Truly amazing that this classic work of literature had missed me! Thank you for keeping me informed!
“Knowledge is power” – Rush Revere’s Talking Horse
I laughed and then I cried. Children’s stories. Is nothing sacred? I can’t wait till we hear about how the Native Americans were so happy the white people came and set them straight about their silly savage ways and how Manifest Destiny was the best thing for all!
Hey! Don’t give away the plot!
I read about that book a few weeks ago, but didn’t think I could do it justice. You, Speaker7, are the master, errr, mistress, errrr, I am your slave. Or something.
I’m surprised you weren’t the first in line to buy it.
50 Shades of Rush … makes me quiver ….
This book by this guy brings to mind two words: child abuse.
And turd ball.
Okay, five words. All well chosen.
*claps excitedly* Now do “Killing Lincoln” or some other crap by O’Reilly!!
I think I’ll review his book on falafel.
Is that an Oxycontin bottle in Rush Revere’s hand, or is it a something Rush uses to threaten his horse into carrying him?

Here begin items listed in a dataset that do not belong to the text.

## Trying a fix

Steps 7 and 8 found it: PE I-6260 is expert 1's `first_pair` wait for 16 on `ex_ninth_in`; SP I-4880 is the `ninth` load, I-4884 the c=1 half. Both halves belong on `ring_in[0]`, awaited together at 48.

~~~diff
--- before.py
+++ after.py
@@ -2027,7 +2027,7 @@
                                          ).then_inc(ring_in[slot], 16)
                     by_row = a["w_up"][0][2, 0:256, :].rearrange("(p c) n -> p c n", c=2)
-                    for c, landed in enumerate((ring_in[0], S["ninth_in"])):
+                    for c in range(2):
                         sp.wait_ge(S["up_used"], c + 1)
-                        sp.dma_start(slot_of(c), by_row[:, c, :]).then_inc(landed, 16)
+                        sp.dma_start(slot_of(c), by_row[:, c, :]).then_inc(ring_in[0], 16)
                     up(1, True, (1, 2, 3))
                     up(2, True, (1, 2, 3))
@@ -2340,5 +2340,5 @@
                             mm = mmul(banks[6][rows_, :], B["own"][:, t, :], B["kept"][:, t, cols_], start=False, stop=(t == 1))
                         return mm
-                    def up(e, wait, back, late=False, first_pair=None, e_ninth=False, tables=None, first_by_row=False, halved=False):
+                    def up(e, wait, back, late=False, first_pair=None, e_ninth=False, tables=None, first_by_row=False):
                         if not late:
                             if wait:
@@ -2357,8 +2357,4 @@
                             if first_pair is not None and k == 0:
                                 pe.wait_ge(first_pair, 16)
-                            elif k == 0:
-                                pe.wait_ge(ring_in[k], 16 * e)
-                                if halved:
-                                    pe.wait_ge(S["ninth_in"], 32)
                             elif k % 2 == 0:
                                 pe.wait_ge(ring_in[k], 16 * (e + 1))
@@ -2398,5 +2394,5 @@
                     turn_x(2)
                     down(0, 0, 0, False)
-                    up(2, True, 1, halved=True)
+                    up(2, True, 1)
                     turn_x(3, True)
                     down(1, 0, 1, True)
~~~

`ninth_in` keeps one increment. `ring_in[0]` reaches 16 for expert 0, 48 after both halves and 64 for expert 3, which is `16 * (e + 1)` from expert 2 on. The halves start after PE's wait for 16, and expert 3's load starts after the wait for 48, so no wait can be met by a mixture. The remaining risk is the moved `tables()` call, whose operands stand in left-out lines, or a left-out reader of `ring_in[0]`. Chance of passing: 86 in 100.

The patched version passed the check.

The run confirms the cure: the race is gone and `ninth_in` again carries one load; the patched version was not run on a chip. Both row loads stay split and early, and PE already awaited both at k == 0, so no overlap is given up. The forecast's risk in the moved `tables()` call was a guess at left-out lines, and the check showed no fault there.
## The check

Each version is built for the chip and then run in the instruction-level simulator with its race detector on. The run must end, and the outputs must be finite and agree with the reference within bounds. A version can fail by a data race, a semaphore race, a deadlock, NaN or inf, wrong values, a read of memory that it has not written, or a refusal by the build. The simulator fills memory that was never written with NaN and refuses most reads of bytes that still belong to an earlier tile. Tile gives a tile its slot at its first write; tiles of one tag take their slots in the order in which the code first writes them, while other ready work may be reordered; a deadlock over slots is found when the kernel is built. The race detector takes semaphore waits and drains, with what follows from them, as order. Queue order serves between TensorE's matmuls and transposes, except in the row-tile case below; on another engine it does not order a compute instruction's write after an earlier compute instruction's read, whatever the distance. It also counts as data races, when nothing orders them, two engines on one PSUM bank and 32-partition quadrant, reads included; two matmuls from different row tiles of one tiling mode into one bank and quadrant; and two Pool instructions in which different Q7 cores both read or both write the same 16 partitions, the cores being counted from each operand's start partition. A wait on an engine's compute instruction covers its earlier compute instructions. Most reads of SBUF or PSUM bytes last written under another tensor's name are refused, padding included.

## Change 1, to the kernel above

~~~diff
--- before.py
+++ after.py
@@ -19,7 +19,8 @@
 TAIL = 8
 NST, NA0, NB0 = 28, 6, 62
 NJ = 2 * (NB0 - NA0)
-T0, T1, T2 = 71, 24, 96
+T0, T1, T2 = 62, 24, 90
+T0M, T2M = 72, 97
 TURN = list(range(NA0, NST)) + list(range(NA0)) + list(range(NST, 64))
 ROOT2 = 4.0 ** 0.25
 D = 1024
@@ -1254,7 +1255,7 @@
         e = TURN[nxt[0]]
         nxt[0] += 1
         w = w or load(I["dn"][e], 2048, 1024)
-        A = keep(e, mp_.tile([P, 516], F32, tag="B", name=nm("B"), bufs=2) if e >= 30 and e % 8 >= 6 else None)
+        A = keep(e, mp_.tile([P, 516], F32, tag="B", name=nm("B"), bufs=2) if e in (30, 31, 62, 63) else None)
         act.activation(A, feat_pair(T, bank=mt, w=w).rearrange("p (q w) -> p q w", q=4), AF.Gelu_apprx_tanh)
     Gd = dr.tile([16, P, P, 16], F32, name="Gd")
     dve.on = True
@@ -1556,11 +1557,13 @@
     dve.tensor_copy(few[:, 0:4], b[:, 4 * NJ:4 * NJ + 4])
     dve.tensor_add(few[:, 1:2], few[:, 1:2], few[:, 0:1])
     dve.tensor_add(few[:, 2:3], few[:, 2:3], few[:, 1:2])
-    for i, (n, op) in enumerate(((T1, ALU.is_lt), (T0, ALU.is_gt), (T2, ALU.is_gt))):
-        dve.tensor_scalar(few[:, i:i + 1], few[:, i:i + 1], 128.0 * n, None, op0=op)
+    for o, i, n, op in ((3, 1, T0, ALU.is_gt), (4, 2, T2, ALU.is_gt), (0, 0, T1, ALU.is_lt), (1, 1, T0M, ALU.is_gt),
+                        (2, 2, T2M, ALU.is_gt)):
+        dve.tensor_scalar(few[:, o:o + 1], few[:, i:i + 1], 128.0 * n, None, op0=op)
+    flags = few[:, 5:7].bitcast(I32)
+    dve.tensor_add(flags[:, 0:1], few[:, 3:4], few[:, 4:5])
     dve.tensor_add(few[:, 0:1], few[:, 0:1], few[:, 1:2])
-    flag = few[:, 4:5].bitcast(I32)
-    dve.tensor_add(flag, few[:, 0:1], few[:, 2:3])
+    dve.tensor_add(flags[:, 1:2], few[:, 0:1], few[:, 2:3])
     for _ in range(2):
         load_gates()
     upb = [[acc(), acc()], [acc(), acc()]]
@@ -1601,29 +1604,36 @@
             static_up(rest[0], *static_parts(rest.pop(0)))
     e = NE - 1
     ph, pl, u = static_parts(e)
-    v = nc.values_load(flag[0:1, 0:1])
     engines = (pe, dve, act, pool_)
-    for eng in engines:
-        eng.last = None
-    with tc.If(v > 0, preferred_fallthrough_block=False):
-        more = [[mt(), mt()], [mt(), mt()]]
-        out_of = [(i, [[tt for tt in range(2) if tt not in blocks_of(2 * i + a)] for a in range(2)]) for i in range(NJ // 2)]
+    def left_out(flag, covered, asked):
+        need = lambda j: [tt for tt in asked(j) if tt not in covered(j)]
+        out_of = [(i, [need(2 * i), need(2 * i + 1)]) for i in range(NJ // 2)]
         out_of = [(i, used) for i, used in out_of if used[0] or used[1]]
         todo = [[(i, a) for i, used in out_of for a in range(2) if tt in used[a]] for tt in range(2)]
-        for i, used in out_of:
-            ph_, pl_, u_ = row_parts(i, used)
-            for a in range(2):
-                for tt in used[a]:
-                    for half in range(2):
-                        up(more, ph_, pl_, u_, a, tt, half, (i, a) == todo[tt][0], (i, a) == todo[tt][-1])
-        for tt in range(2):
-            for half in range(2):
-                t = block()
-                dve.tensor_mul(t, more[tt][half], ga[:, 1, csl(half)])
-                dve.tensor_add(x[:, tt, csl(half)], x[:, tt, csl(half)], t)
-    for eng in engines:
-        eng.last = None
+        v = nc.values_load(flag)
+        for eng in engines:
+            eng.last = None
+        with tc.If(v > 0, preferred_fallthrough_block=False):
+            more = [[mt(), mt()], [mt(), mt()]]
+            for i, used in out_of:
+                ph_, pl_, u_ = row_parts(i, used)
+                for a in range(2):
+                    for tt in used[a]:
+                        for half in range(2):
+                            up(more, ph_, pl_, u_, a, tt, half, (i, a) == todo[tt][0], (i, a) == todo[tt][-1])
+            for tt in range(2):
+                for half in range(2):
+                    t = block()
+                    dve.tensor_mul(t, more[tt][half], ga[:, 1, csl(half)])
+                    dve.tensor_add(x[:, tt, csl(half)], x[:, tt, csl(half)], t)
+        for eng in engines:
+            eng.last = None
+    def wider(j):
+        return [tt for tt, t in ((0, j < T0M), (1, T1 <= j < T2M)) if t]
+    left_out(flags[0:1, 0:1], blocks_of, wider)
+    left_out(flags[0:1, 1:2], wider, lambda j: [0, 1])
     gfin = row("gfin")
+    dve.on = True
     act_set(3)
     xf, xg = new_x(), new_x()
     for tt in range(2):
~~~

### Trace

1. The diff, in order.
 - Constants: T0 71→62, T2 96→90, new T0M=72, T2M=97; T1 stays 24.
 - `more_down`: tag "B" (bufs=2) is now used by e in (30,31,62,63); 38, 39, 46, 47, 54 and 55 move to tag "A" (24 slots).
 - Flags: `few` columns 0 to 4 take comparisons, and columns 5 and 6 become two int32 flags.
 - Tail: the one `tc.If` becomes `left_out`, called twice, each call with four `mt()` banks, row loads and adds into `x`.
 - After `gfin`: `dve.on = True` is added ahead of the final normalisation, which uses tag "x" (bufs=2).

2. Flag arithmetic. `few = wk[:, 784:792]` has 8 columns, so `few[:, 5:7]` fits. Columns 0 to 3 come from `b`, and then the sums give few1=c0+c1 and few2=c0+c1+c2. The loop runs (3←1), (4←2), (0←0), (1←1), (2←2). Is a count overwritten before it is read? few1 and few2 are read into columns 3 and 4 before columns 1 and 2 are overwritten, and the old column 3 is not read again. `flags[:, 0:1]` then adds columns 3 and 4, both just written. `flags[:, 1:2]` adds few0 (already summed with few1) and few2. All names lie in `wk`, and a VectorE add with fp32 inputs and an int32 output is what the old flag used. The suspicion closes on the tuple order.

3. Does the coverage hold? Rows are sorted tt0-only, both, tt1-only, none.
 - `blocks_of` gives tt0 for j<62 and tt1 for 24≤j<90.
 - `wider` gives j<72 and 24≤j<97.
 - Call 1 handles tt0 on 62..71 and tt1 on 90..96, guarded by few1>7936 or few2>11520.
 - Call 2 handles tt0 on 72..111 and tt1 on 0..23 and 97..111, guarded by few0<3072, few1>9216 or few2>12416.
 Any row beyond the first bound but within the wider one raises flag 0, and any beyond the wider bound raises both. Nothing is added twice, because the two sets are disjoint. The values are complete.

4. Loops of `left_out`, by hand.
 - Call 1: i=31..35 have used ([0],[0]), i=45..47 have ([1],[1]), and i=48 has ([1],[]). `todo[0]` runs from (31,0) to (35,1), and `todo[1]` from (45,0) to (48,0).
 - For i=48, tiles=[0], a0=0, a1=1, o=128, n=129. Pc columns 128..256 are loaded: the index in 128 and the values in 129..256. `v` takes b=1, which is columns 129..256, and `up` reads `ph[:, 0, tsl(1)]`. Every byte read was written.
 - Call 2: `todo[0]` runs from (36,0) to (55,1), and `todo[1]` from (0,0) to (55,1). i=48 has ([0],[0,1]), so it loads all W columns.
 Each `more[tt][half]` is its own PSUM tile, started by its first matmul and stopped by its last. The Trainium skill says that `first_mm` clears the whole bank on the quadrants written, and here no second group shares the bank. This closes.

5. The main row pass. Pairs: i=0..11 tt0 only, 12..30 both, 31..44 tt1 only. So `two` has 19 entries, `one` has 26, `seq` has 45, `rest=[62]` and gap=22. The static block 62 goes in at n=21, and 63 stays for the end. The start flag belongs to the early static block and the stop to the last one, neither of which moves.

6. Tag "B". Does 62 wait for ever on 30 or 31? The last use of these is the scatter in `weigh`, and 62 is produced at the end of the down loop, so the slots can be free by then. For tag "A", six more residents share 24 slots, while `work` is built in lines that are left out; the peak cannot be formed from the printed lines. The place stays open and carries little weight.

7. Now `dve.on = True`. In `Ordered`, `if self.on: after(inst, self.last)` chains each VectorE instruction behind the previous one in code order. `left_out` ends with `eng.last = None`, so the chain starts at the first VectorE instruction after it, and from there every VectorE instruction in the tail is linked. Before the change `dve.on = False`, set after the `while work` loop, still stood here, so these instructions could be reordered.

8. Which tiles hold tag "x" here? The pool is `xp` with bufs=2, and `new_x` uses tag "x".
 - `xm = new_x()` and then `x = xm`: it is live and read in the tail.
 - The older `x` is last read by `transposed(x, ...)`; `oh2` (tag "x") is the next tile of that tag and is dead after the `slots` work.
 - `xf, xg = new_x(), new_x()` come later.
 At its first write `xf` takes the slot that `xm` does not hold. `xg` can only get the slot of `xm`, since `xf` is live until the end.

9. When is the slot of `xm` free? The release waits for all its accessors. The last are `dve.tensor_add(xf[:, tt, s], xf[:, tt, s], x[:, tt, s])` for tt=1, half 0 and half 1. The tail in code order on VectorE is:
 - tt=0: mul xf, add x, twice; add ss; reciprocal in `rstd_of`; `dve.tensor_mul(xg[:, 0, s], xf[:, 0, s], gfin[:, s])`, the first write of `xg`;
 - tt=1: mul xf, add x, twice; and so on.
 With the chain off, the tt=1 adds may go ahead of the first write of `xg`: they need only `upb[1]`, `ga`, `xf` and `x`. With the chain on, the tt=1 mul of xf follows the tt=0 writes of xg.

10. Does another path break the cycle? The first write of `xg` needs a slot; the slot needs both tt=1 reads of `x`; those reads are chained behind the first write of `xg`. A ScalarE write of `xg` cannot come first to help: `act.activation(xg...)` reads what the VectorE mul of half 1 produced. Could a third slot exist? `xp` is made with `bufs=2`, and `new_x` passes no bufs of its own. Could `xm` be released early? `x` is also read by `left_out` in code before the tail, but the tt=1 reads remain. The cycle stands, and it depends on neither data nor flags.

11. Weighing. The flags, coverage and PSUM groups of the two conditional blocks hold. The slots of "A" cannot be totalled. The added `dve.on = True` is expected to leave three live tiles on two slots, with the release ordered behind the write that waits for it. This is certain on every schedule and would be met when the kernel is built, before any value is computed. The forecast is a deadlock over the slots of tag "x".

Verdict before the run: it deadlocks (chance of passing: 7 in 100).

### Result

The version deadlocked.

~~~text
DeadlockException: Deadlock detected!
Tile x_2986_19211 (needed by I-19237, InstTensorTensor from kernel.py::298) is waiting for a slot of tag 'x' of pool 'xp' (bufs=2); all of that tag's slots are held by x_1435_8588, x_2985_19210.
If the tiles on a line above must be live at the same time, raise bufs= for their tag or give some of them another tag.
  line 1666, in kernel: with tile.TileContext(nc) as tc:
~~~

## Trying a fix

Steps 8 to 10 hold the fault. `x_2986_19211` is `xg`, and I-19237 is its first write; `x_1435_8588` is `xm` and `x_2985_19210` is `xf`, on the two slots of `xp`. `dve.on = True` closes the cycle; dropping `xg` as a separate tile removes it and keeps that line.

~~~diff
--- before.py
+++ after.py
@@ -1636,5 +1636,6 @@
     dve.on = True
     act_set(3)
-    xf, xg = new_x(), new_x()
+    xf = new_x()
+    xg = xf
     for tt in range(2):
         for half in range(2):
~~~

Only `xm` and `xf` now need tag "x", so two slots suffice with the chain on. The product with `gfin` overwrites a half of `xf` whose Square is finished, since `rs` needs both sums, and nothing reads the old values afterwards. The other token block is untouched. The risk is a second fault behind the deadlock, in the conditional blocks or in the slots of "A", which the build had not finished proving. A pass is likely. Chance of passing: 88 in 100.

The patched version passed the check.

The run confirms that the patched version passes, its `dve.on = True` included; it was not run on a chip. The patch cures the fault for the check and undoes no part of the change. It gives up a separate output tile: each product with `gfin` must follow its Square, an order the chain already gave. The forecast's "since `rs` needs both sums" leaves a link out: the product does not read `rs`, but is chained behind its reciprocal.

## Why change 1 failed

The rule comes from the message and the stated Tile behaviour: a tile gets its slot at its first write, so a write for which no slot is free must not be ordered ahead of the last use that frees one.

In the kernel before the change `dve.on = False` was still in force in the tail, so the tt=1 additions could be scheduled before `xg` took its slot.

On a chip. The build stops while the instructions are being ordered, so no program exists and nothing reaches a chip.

This is just too funny! Wait! You didn’t make room for Ted Cruz? Oops, you can’t. He’s Canadian so he wouldn’t be in these scenes anyway. Then maybe Santorum then. And Palin can be a hacienda madam or something.
I think you need to write some Rush Revere fan fiction.
You may (or may not) be happy to know that it is a big world outside America and some of us who live in it read your blog – and love it – havn’t got a fri**king clue as to who Rush Limbauch is.
Paul Revere rings a bell – well wasn’t he the chappie who rode through the night telling everyone the British were Coming etc? Anyway Rush Thingamebob is obviously a clown, people who buy his books are doolally, and even though I may be an ignorant foreigner I can’t believe anyone in the USA takes him seriously. Correct me if I’m wrong.
Unfortunately you are wrong. Very wrong. His followers call themselves “Dittoheads”
You know, I wouldn’t mind reading about Betsy Ross if she was high on oxycontin like Rush. Imagine how psychedelic our flag would be.